I am grateful for your wise counsel. Here attached as Dice Metric, could you help again:

 class DiceAverage(object):
    """Computes and stores the average and current value for calculate average loss"""

    def __init__(self, class_num):
        self.class_num = class_num
        self.reset()

    def reset(self):
        self.value = np.asarray([0] * self.class_num, dtype='float64')
        self.avg = np.asarray([0] * self.class_num, dtype='float64')
        self.sum = np.asarray([0] * self.class_num, dtype='float64')
        self.count = 0

    def update(self, logits, targets):
        self.value = DiceAverage.get_dices(logits, targets)
        self.sum += self.value
        self.count += 1
        self.avg = np.around(self.sum / self.count, 4)

    @staticmethod
    def get_dices(logits, targets):
        dices = []
        for class_index in range(targets.size()[1]):
            inter = torch.sum(logits[:, class_index, :, :, :] * targets[:, class_index, :, :, :])
            union = torch.sum(logits[:, class_index, :, :, :]) + torch.sum(targets[:, class_index, :, :, :])
            dice = (2. * inter + 1) / (union + 1)
            dices.append(dice.item())
        return np.asarray(dices)

Xiao_Bin · June 7, 2023, 12:19pm

Hi, Dear Johnson,
Is there any question of our attached DiceAverage procedure?
In addition, I found the 3d ResU-net unable to efficiently converge when confronted to a little complex image dataset, where the learning rate was taken 1e-3 and decay rate a half of previous value after per ten epochs, whether the decay rate dropped too quick or not? In this case of after 200 epochs, the network loss seems to be unchanged and dice index almost in the same manner (even got increased on the margin). In the following, surprisingly like this:
epoch|Train_Loss|Train_dice|Val_Loss|Val_dice
…
|104|0.1226|0.9366|0.1608|0.6973|
|105|0.1291|0.9319|0.1551|0.6932|
|106|0.1493|0.9161|0.2468|0.5597|
|107|4.3836|0.1521|0.5095|0|
|108|8.5307|0.0033|0.5094|0|
|109|8.7633|0.0008|0.5094|0|
|110|8.7956|0.0005|0.5094|0|
…
What’s the cause that incurred this result? Should I reset initial learning rate, or as a alternative to use different optimization method such as ADMM? Could you give suggestions? Thanks.
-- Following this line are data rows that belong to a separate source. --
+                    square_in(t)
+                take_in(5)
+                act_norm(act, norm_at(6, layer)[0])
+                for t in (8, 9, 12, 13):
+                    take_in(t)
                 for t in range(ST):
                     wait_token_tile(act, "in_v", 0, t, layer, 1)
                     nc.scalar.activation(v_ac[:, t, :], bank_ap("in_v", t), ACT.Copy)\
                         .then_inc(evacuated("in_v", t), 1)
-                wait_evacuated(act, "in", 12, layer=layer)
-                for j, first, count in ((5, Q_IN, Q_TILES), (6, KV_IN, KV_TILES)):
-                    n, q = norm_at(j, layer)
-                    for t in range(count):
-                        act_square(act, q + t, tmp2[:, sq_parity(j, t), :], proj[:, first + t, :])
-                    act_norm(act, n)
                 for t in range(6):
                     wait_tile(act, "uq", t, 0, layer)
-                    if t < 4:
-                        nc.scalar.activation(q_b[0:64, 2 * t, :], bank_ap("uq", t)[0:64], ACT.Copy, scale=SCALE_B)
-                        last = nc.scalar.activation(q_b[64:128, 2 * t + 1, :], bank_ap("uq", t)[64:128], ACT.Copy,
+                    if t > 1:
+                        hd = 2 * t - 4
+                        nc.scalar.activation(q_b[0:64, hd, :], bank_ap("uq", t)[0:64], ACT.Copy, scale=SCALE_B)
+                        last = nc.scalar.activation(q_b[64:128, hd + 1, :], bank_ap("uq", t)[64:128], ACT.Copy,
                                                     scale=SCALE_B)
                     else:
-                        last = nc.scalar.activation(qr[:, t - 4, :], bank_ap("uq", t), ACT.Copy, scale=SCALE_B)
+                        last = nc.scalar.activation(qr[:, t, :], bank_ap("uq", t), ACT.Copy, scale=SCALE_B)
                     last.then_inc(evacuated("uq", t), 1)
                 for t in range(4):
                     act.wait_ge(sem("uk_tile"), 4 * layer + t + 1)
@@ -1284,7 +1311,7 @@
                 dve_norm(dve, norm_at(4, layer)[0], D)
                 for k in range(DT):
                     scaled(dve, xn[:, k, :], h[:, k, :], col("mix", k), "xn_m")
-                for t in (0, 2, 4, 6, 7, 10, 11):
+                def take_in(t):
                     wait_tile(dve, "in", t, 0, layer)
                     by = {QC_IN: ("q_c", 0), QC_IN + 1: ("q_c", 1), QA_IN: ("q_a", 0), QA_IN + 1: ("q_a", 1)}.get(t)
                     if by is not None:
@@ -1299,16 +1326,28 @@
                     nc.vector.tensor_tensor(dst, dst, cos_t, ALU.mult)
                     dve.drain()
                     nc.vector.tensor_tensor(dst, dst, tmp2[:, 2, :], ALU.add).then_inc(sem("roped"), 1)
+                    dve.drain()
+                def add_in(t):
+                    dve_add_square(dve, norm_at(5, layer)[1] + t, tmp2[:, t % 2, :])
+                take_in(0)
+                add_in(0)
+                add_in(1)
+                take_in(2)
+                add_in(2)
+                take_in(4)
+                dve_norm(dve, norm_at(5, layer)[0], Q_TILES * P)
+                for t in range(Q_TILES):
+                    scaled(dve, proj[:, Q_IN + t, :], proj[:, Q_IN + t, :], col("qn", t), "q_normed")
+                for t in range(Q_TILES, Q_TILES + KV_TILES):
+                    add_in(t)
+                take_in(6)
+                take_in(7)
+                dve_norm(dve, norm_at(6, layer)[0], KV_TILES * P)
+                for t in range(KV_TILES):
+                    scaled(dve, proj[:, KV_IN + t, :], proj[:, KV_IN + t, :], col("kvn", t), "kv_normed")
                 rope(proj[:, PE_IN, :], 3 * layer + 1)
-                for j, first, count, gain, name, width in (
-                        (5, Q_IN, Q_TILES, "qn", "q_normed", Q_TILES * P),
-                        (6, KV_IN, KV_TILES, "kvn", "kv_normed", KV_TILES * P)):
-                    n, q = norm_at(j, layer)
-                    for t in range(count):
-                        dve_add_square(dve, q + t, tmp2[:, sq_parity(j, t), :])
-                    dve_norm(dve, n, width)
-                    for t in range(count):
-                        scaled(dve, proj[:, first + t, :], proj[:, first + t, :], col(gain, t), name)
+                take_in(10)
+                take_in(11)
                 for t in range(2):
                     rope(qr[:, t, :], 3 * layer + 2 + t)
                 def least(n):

J_Johnson · June 7, 2023, 1:05pm

That appears to be that the learning rate is a bit high for the recent update. Have you tried a lower learning rate? You may also need to include a constant multiplier in your train function to make the Tversky loss and bce loss more balanced. Or try adjusting the smooth parameter in your Tversky loss. I’ve also seen the 0.3 and 0.7 in your Tversky loss function adjusted in other implementations as a hyperparameter. In such a case, they are replaced with alpha and (1-alpha) respectively.

As for 3D UNets used in segmentation, that’s not something I’ve worked on before. So, aside from pointing out obvious issues, I’m afraid I wouldn’t be of much help without downloading the dataset and working on it myself.

Your best bet would be to contact the repo creator and make an issue on his page to share the problem you’re having or try to reach him in the comments on his website for the project.

Alternatively, you could look at other similar 3d UNet segmentation implementations like: GitHub - wolny/pytorch-3dunet: 3D U-Net model for volumetric semantic segmentation written in pytorch

Xiao_Bin · June 7, 2023, 3:12pm

Thank you for your sincere words and always enthusiasm. I tried again.